_Exercise instructions_
The response must match the data below exactly, line for line.

_Records shown_
*** Begin section ***
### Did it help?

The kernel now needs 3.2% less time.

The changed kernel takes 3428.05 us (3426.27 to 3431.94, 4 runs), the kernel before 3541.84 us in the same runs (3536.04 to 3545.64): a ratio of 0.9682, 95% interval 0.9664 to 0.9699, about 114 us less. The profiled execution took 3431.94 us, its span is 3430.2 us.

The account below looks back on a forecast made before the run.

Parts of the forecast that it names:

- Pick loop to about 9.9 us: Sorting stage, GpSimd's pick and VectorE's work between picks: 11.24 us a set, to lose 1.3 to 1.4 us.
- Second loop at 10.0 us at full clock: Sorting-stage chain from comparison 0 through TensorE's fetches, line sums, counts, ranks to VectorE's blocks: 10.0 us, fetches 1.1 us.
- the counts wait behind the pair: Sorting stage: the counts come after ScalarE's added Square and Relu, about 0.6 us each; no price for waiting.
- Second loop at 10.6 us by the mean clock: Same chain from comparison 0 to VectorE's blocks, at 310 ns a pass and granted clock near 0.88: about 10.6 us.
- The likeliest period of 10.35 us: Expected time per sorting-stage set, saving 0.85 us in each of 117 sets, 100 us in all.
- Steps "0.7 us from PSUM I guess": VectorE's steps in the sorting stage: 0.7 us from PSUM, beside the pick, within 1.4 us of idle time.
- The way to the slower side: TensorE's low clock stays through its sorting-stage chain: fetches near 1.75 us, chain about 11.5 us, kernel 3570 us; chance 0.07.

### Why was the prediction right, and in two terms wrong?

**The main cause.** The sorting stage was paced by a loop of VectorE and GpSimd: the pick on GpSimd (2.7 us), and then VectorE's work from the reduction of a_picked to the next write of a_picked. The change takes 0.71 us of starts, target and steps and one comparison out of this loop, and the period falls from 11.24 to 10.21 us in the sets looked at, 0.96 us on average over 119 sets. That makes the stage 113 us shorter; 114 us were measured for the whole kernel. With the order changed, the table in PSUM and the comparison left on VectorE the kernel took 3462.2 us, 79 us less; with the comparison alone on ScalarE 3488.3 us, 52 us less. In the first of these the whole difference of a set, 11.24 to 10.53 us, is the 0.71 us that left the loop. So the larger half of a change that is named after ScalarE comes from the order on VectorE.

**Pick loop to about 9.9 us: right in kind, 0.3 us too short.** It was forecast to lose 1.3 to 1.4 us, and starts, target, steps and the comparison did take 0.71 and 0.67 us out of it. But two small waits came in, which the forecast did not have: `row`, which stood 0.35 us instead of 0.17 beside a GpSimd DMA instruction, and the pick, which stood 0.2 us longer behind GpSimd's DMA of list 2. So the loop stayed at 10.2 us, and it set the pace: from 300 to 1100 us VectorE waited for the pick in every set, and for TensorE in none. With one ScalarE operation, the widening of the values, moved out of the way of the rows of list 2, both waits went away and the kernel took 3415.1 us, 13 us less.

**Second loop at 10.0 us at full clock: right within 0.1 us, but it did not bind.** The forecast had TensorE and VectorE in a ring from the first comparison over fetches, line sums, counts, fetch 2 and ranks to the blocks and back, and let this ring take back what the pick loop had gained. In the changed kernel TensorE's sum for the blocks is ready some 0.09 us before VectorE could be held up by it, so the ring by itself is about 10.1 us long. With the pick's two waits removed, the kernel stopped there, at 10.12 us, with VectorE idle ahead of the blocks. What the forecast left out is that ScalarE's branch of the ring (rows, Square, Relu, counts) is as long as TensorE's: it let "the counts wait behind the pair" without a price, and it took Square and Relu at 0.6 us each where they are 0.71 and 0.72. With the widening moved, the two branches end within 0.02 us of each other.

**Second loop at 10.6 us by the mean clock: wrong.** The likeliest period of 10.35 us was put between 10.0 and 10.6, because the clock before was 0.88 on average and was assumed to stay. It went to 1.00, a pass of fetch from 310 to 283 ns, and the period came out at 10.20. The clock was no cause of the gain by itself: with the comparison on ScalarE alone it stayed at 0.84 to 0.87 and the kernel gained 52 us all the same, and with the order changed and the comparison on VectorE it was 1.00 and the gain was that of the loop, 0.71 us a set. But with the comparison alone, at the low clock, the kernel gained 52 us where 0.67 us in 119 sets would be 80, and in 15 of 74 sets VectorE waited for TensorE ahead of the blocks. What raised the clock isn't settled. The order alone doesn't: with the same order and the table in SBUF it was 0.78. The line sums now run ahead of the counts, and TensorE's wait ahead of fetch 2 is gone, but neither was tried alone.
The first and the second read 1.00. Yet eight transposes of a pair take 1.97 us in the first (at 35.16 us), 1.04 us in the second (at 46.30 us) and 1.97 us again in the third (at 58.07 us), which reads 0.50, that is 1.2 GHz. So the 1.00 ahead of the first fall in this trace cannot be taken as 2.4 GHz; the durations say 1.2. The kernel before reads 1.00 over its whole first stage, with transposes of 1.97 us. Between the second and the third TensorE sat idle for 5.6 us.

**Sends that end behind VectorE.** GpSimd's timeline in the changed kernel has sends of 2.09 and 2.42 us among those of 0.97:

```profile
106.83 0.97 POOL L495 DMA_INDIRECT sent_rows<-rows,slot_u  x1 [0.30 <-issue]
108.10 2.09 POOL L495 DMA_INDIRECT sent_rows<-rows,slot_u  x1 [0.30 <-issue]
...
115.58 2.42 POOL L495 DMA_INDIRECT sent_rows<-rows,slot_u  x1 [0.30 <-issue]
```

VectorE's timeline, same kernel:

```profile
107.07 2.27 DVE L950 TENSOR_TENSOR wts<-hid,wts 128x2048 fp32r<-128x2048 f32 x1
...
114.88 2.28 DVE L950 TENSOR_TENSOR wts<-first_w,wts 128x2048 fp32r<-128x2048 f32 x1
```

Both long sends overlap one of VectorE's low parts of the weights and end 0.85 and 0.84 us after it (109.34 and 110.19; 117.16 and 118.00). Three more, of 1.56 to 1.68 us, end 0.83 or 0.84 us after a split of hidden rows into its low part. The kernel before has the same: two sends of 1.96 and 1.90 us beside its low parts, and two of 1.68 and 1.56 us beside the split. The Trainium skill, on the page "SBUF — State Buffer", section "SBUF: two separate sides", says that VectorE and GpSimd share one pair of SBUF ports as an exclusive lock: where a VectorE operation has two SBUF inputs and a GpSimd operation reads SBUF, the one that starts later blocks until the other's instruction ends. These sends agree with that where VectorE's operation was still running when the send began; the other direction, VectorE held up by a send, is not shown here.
*** End section ***
_Answer for the task_
### Did it help?

The kernel now needs 3.2% less time.

The changed kernel takes 3428.05 us (3426.27 to 3431.94, 4 runs), the kernel before 3541.84 us in the same runs (3536.04 to 3545.64): a ratio of 0.9682, 95% interval 0.9664 to 0.9699, about 114 us less. The profiled execution took 3431.94 us, its span is 3430.2 us.

The account below looks back on a forecast made before the run.

Parts of the forecast that it names:

- Pick loop to about 9.9 us: Sorting stage, GpSimd's pick and VectorE's work between picks: 11.24 us a set, to lose 1.3 to 1.4 us.
- Second loop at 10.0 us at full clock: Sorting-stage chain from comparison 0 through TensorE's fetches, line sums, counts, ranks to VectorE's blocks: 10.0 us, fetches 1.1 us.
- the counts wait behind the pair: Sorting stage: the counts come after ScalarE's added Square and Relu, about 0.6 us each; no price for waiting.
- Second loop at 10.6 us by the mean clock: Same chain from comparison 0 to VectorE's blocks, at 310 ns a pass and granted clock near 0.88: about 10.6 us.
- The likeliest period of 10.35 us: Expected time per sorting-stage set, saving 0.85 us in each of 117 sets, 100 us in all.
- Steps "0.7 us from PSUM I guess": VectorE's steps in the sorting stage: 0.7 us from PSUM, beside the pick, within 1.4 us of idle time.
- The way to the slower side: TensorE's low clock stays through its sorting-stage chain: fetches near 1.75 us, chain about 11.5 us, kernel 3570 us; chance 0.07.

### Why was the prediction right, and in two terms wrong?

**The main cause.** The sorting stage was paced by a loop of VectorE and GpSimd: the pick on GpSimd (2.7 us), and then VectorE's work from the reduction of a_picked to the next write of a_picked. The change takes 0.71 us of starts, target and steps and one comparison out of this loop, and the period falls from 11.24 to 10.21 us in the sets looked at, 0.96 us on average over 119 sets. That makes the stage 113 us shorter; 114 us were measured for the whole kernel. With the order changed, the table in PSUM and the comparison left on VectorE the kernel took 3462.2 us, 79 us less; with the comparison alone on ScalarE 3488.3 us, 52 us less. In the first of these the whole difference of a set, 11.24 to 10.53 us, is the 0.71 us that left the loop. So the larger half of a change that is named after ScalarE comes from the order on VectorE.

**Pick loop to about 9.9 us: right in kind, 0.3 us too short.** It was forecast to lose 1.3 to 1.4 us, and starts, target, steps and the comparison did take 0.71 and 0.67 us out of it. But two small waits came in, which the forecast did not have: `row`, which stood 0.35 us instead of 0.17 beside a GpSimd DMA instruction, and the pick, which stood 0.2 us longer behind GpSimd's DMA of list 2. So the loop stayed at 10.2 us, and it set the pace: from 300 to 1100 us VectorE waited for the pick in every set, and for TensorE in none. With one ScalarE operation, the widening of the values, moved out of the way of the rows of list 2, both waits went away and the kernel took 3415.1 us, 13 us less.

**Second loop at 10.0 us at full clock: right within 0.1 us, but it did not bind.** The forecast had TensorE and VectorE in a ring from the first comparison over fetches, line sums, counts, fetch 2 and ranks to the blocks and back, and let this ring take back what the pick loop had gained. In the changed kernel TensorE's sum for the blocks is ready some 0.09 us before VectorE could be held up by it, so the ring by itself is about 10.1 us long. With the pick's two waits removed, the kernel stopped there, at 10.12 us, with VectorE idle ahead of the blocks. What the forecast left out is that ScalarE's branch of the ring (rows, Square, Relu, counts) is as long as TensorE's: it let "the counts wait behind the pair" without a price, and it took Square and Relu at 0.6 us each where they are 0.71 and 0.72. With the widening moved, the two branches end within 0.02 us of each other.

**Second loop at 10.6 us by the mean clock: wrong.** The likeliest period of 10.35 us was put between 10.0 and 10.6, because the clock before was 0.88 on average and was assumed to stay. It went to 1.00, a pass of fetch from 310 to 283 ns, and the period came out at 10.20. The clock was no cause of the gain by itself: with the comparison on ScalarE alone it stayed at 0.84 to 0.87 and the kernel gained 52 us all the same, and with the order changed and the comparison on VectorE it was 1.00 and the gain was that of the loop, 0.71 us a set. But with the comparison alone, at the low clock, the kernel gained 52 us where 0.67 us in 119 sets would be 80, and in 15 of 74 sets VectorE waited for TensorE ahead of the blocks. What raised the clock isn't settled. The order alone doesn't: with the same order and the table in SBUF it was 0.78. The line sums now run ahead of the counts, and TensorE's wait ahead of fetch 2 is gone, but neither was tried alone.
The first and the second read 1.00. Yet eight transposes of a pair take 1.97 us in the first (at 35.16 us), 1.04 us in the second (at 46.30 us) and 1.97 us again in the third (at 58.07 us), which reads 0.50, that is 1.2 GHz. So the 1.00 ahead of the first fall in this trace cannot be taken as 2.4 GHz; the durations say 1.2. The kernel before reads 1.00 over its whole first stage, with transposes of 1.97 us. Between the second and the third TensorE sat idle for 5.6 us.

**Sends that end behind VectorE.** GpSimd's timeline in the changed kernel has sends of 2.09 and 2.42 us among those of 0.97:

```profile
106.83 0.97 POOL L495 DMA_INDIRECT sent_rows<-rows,slot_u  x1 [0.30 <-issue]
108.10 2.09 POOL L495 DMA_INDIRECT sent_rows<-rows,slot_u  x1 [0.30 <-issue]
...
115.58 2.42 POOL L495 DMA_INDIRECT sent_rows<-rows,slot_u  x1 [0.30 <-issue]
```

VectorE's timeline, same kernel:

```profile
107.07 2.27 DVE L950 TENSOR_TENSOR wts<-hid,wts 128x2048 fp32r<-128x2048 f32 x1
...
114.88 2.28 DVE L950 TENSOR_TENSOR wts<-first_w,wts 128x2048 fp32r<-128x2048 f32 x1
```

Both long sends overlap one of VectorE's low parts of the weights and end 0.85 and 0.84 us after it (109.34 and 110.19; 117.16 and 118.00). Three more, of 1.56 to 1.68 us, end 0.83 or 0.84 us after a split of hidden rows into its low part. The kernel before has the same: two sends of 1.96 and 1.90 us beside its low parts, and two of 1.68 and 1.56 us beside the split. The Trainium skill, on the page "SBUF — State Buffer", section "SBUF: two separate sides", says that VectorE and GpSimd share one pair of SBUF ports as an exclusive lock: where a VectorE operation has two SBUF inputs and a GpSimd operation reads SBUF, the one that starts later blocks until the other's instruction ends. These sends agree with that where VectorE's operation was still running when the send began; the other direction, VectorE held up by a send, is not shown here.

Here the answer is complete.